O cuando usa una simple foto, para recordar que la melancolía es por un momento fijo en el pasado. Pero que por lo retratado pasa el tiempo, y con el viene el cambio, más si es humano. Por eso, Iphigénie, no reconoce a Orestes. Ella tiene fijado en su memoria un niño. Como no es tonta sabe que habrá crecido y lo ve casi en cualquier hombre que tenga los valores y la actitud que ella le ha puesto en su hermano. Por eso, cuando lo tiene delante, como criminal de guerra, no lo reconoce, y lo sentencia a muerte. Cuando ella quiere primero que esté vivo y segundo poder tenerlo a su lado y abrazarlo.
Es una pena que Emanuelle Haims no acompañe a Tcherniakov en esta deriva artística. No quiere decir que tenga que hacer de su capa un sayo con la partitura. Sino interpretarla, y todas las partituras ofrecen esa libertad y no digamos sin son barrocas o se le acercan, para que la música tenga un sentido tan claro como lo tiene la dirección de escena. Tratar de encontrar en ella las claves que hagan resonar en el espectador, la citada La Macarena en las partes bailadas, de estas operas, aunque se esté escuchando una música como esta.
Algo que sí ha entendido la soprano Corinne Winters. Cuyo compromiso con la puesta en escena va más allá de poner la voz. Es muy probable que conozca que, en el programa original, de cuando Gluck estrenó esta ópera, a los cantantes se les denominaba y presentaba como actores. Y ella actúa, interpreta, como actriz. Por eso es capaz de emocionar cuando canta, porque canta con todo el cuerpo, con la actitud que cree que debería tener el personaje de acuerdo a la música y a las necesidades del mismo.
Solo así, Gluck estará vivito y coleando. Su obra no será una partitura guardada en un cajón, trasunto de estudiosos por su idea de la ópera y las innovaciones técnicas que introdujo para llevarlas a cabo. Sino un clásico por su capacidad de mostrar con sensibilidad lo verdaderamente humano cada vez que se represente por funcionar artísticamente en cualquier época con sus poéticas.

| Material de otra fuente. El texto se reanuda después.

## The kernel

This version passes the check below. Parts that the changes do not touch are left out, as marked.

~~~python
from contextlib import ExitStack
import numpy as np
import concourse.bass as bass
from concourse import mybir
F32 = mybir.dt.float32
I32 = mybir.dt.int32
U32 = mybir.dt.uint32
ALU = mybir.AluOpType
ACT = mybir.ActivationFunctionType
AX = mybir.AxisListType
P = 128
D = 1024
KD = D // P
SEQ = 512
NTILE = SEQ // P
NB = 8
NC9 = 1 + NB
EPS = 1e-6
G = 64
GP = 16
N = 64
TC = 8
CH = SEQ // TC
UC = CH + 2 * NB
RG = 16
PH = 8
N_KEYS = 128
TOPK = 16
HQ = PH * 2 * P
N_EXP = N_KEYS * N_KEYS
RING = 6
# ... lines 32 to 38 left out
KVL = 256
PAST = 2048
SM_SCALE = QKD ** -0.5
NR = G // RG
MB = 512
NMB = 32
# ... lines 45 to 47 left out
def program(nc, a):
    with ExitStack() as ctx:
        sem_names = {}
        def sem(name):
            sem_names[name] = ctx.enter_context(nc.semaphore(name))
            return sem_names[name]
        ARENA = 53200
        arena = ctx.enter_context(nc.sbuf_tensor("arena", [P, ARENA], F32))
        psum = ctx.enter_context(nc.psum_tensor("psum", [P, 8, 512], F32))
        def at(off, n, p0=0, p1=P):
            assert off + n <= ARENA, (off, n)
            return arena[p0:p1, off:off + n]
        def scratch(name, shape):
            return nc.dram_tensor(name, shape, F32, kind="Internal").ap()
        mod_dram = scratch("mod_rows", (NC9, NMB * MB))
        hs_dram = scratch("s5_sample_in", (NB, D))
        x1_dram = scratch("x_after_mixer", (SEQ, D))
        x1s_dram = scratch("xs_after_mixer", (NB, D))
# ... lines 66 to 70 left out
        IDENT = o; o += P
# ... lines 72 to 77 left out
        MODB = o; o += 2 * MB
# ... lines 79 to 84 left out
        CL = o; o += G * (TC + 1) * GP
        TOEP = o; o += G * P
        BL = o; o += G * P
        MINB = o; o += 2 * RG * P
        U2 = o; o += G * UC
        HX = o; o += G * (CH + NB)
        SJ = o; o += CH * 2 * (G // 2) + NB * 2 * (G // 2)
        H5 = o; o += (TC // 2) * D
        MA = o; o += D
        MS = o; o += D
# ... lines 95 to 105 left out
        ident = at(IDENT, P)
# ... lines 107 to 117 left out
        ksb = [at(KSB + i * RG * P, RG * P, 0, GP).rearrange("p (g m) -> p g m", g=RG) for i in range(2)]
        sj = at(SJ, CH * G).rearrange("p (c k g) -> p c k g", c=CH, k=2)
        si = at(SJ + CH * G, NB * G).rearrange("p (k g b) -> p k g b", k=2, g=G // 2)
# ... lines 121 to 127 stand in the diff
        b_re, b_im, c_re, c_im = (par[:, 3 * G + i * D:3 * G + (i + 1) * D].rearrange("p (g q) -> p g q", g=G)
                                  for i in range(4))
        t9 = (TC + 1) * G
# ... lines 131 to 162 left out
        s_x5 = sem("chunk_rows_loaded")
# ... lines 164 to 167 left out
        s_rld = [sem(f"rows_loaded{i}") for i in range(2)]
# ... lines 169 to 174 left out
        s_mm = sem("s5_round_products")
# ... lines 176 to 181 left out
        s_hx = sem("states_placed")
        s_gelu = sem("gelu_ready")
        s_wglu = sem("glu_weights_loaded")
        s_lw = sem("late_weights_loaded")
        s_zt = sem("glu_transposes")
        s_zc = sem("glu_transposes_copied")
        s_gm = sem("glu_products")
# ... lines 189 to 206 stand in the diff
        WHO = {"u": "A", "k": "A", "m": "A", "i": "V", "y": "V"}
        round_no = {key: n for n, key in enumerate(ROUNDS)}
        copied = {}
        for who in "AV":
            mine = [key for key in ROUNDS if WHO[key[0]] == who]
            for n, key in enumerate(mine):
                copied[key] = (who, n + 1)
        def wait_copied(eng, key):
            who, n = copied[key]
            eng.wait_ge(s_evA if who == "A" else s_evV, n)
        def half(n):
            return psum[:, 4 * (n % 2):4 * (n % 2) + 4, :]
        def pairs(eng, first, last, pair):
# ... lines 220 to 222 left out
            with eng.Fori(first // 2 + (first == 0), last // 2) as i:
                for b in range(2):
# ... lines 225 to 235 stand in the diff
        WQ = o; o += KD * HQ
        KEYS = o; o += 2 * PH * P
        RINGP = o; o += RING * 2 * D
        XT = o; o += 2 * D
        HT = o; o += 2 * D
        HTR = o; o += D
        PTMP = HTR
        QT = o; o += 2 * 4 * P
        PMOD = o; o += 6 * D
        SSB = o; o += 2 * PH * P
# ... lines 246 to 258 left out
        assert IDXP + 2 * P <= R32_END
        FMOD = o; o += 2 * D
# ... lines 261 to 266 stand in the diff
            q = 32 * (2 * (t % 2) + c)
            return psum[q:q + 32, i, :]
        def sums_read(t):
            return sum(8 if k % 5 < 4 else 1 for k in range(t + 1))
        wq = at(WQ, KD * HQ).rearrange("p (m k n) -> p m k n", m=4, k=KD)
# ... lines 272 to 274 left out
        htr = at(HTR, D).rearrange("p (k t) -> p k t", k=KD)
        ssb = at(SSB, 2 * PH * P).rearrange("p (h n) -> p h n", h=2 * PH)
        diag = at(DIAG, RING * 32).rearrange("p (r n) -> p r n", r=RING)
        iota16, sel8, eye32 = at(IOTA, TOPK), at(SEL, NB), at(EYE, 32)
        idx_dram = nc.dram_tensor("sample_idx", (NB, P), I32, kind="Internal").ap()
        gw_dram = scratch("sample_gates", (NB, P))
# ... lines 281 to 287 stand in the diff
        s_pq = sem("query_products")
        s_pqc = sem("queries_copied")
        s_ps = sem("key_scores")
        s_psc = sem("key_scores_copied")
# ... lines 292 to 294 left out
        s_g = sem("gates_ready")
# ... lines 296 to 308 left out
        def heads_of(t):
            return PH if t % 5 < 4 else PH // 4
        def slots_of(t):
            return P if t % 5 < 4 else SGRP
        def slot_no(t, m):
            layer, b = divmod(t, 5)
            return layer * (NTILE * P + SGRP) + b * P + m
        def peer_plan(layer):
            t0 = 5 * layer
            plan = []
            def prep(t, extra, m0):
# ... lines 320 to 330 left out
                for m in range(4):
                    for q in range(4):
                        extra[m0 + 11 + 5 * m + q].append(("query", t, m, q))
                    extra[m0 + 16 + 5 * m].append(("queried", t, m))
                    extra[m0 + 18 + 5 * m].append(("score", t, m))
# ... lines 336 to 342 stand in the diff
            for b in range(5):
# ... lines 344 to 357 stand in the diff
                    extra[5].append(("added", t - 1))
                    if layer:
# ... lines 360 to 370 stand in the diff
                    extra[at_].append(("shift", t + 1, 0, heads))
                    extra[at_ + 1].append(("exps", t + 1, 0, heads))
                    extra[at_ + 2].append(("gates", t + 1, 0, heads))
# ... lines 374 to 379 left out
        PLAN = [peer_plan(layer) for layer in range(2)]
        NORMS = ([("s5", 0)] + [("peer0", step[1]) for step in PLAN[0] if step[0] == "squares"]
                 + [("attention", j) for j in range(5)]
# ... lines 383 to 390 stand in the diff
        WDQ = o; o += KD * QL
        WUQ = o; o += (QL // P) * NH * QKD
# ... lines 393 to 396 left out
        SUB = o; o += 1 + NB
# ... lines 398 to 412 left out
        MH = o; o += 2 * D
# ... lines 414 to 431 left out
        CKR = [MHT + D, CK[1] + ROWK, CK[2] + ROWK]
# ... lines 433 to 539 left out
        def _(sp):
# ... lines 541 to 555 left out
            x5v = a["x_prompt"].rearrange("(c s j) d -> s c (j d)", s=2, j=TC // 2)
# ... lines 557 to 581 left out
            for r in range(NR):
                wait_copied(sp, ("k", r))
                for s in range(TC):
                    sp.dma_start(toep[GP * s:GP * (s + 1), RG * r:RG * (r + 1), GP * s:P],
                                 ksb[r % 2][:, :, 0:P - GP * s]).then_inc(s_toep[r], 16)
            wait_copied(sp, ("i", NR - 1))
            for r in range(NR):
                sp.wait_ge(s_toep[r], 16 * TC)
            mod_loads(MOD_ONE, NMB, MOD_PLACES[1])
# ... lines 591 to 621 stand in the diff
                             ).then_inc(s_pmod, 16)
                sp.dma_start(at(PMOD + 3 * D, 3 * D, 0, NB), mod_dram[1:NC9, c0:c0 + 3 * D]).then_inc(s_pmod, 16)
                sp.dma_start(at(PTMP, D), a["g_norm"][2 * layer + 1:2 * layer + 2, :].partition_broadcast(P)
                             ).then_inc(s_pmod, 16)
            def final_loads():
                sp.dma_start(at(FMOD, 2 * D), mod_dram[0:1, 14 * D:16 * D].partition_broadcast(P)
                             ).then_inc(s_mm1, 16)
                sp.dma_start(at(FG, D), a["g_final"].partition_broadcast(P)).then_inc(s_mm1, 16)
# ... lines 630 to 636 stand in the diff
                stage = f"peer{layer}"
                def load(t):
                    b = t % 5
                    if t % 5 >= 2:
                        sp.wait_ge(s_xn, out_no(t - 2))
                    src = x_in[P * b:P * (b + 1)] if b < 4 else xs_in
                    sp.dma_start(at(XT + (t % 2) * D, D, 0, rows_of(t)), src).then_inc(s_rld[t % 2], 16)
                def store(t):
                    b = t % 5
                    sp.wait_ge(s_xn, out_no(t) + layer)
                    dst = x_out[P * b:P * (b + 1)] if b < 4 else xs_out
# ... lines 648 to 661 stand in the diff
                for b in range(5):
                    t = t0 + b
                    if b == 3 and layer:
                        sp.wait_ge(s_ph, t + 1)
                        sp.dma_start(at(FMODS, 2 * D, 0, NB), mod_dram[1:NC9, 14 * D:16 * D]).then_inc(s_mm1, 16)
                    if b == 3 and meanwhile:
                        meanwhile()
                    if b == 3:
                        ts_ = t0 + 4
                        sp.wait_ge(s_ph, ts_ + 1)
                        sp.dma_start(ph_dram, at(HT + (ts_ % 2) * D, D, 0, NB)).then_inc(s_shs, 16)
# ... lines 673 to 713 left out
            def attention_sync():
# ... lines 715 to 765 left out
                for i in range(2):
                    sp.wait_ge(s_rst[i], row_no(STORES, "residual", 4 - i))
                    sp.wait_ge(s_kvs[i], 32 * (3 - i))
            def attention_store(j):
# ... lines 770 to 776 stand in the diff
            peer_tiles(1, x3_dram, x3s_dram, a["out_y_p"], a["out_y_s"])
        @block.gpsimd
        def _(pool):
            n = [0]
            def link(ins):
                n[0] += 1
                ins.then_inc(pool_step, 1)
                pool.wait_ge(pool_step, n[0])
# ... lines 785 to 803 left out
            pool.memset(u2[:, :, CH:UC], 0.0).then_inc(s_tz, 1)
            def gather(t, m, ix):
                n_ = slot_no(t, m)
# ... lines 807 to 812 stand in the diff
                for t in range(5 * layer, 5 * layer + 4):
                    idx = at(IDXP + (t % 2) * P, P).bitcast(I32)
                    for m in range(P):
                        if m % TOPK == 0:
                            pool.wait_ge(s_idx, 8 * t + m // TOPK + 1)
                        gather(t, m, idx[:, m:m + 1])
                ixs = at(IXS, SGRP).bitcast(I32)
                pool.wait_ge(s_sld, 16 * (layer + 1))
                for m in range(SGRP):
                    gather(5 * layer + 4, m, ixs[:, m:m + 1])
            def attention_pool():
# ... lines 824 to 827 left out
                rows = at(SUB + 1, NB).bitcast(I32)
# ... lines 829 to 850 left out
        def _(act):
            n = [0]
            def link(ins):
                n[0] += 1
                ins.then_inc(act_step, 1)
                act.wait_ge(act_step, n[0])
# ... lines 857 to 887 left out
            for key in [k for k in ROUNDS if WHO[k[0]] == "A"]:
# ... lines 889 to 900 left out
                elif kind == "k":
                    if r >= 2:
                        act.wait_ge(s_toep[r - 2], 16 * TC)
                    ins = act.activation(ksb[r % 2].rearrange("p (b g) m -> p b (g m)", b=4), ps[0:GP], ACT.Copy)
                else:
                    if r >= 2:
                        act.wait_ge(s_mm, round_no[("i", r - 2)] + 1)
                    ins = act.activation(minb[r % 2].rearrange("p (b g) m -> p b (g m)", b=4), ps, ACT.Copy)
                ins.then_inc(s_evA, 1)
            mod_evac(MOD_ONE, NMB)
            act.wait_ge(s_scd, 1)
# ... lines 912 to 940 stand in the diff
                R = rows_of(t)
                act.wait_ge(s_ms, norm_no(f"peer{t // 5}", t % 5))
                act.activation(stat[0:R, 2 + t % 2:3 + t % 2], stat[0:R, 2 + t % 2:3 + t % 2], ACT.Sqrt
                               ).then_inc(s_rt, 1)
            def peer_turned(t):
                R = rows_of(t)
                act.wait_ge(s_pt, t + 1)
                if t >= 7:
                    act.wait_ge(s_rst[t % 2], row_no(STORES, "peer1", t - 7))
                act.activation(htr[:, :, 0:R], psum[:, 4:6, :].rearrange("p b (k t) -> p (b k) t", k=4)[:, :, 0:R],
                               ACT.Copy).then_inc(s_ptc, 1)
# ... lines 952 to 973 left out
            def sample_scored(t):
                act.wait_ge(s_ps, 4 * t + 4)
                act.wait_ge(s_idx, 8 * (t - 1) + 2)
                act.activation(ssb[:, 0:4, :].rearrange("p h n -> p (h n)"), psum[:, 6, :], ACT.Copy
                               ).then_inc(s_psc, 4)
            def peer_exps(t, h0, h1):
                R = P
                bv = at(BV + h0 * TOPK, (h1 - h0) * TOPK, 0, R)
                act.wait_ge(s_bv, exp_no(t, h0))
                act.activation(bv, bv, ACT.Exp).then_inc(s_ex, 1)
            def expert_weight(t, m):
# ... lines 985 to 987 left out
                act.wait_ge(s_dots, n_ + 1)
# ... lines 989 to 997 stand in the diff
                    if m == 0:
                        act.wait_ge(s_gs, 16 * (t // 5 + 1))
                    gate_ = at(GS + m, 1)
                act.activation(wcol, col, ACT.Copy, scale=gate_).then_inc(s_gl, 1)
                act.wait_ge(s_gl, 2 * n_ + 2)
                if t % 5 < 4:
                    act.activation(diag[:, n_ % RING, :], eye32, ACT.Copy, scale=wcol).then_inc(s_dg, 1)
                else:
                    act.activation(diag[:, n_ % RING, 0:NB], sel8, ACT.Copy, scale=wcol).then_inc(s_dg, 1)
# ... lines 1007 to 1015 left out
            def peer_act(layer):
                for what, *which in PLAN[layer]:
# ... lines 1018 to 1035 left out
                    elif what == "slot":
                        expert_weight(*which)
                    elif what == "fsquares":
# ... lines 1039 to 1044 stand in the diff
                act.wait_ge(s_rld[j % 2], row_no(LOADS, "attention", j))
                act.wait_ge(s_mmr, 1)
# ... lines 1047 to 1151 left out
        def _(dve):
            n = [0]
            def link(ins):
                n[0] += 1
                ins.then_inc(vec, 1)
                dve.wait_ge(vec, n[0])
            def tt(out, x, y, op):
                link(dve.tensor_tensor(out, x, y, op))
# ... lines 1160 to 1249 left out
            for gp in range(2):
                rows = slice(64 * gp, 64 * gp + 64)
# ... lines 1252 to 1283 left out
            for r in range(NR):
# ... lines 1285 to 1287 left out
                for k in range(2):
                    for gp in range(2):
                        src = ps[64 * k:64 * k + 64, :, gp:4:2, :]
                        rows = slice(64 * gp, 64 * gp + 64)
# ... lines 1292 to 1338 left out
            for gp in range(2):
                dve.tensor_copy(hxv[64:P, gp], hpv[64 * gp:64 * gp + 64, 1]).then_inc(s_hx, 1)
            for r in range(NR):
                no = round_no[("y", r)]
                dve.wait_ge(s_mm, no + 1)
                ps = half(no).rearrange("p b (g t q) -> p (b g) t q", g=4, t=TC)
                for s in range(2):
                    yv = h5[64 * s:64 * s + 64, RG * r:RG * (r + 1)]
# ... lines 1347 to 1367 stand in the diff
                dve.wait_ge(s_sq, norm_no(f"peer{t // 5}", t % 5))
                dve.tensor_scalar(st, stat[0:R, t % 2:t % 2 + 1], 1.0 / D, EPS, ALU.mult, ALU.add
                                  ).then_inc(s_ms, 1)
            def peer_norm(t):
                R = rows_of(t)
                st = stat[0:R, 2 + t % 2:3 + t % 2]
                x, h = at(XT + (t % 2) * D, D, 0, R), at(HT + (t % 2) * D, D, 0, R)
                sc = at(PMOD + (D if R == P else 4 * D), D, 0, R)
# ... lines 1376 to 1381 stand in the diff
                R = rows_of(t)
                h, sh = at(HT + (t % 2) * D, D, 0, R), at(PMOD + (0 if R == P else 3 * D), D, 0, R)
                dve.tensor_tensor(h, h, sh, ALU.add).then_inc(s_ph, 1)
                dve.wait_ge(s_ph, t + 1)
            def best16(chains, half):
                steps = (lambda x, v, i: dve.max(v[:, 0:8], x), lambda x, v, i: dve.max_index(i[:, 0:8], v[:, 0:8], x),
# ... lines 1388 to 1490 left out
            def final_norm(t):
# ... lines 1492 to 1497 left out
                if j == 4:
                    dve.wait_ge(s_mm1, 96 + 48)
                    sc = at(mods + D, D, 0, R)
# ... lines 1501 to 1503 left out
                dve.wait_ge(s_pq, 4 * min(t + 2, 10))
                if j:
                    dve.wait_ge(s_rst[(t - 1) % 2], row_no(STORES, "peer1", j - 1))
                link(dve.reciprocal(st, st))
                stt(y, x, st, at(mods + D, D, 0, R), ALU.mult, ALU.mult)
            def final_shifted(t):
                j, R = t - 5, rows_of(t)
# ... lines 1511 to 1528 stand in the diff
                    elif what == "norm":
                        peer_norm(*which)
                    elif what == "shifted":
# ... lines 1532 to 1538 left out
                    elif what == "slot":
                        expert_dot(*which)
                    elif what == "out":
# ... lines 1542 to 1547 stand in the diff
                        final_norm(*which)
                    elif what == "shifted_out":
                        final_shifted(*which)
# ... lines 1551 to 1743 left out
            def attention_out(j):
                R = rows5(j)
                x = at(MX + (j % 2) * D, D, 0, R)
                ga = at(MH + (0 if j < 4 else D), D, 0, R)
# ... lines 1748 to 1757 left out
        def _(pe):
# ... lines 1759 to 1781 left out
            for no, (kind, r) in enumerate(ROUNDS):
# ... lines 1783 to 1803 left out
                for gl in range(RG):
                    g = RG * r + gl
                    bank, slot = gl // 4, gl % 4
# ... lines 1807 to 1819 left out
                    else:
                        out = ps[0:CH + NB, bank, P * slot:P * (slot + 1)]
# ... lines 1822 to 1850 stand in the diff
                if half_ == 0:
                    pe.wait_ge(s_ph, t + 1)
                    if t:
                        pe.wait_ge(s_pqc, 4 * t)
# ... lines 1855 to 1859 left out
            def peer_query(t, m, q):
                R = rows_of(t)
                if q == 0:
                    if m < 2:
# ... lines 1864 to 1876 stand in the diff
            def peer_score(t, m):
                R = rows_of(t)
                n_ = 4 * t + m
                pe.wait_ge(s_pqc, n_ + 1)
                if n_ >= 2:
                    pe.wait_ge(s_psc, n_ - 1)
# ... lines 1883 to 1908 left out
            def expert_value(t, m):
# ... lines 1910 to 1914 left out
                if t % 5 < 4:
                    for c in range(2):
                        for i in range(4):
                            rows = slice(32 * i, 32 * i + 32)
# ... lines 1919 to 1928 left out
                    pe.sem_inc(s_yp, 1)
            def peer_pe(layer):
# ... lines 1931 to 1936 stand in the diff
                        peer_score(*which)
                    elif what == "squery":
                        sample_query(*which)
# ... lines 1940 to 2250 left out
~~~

Y, sí, la humanidad puede ser tremendamente fea, tonta, triste, ríspida. Pero cuando hay artistas que la cuentan y le ponen música, incluso todo eso se convierte en bello. El tipo de ópera esencialista y sencilla que defendía Gluck, y los colegas artistas que tenía alrededor, era para huir de lo bonito, de lo mono, y acercarse a la belleza trágica de lo que sucede a los humanos.
Tal vez sea este atrevimiento, este tipo de osadía artística, el que sitúa al Festival de Aix-en-Provence en la realeza los festivales operísticos de verano. Donde se produce la mayor concentración de profesionales por metro cuadrado. Que, a pesar de todo, no son los que predominan. Aquí se ve mucho público. Un público que se comporta como si fuera habitual de este festival. Un público lleno de diversidad y variedad, como es la sociedad actual, pese a que las férreas estructras de poder, y las instituciones culturales son una de ellas, trate de evitar y no promueva decididamente esa diversidad.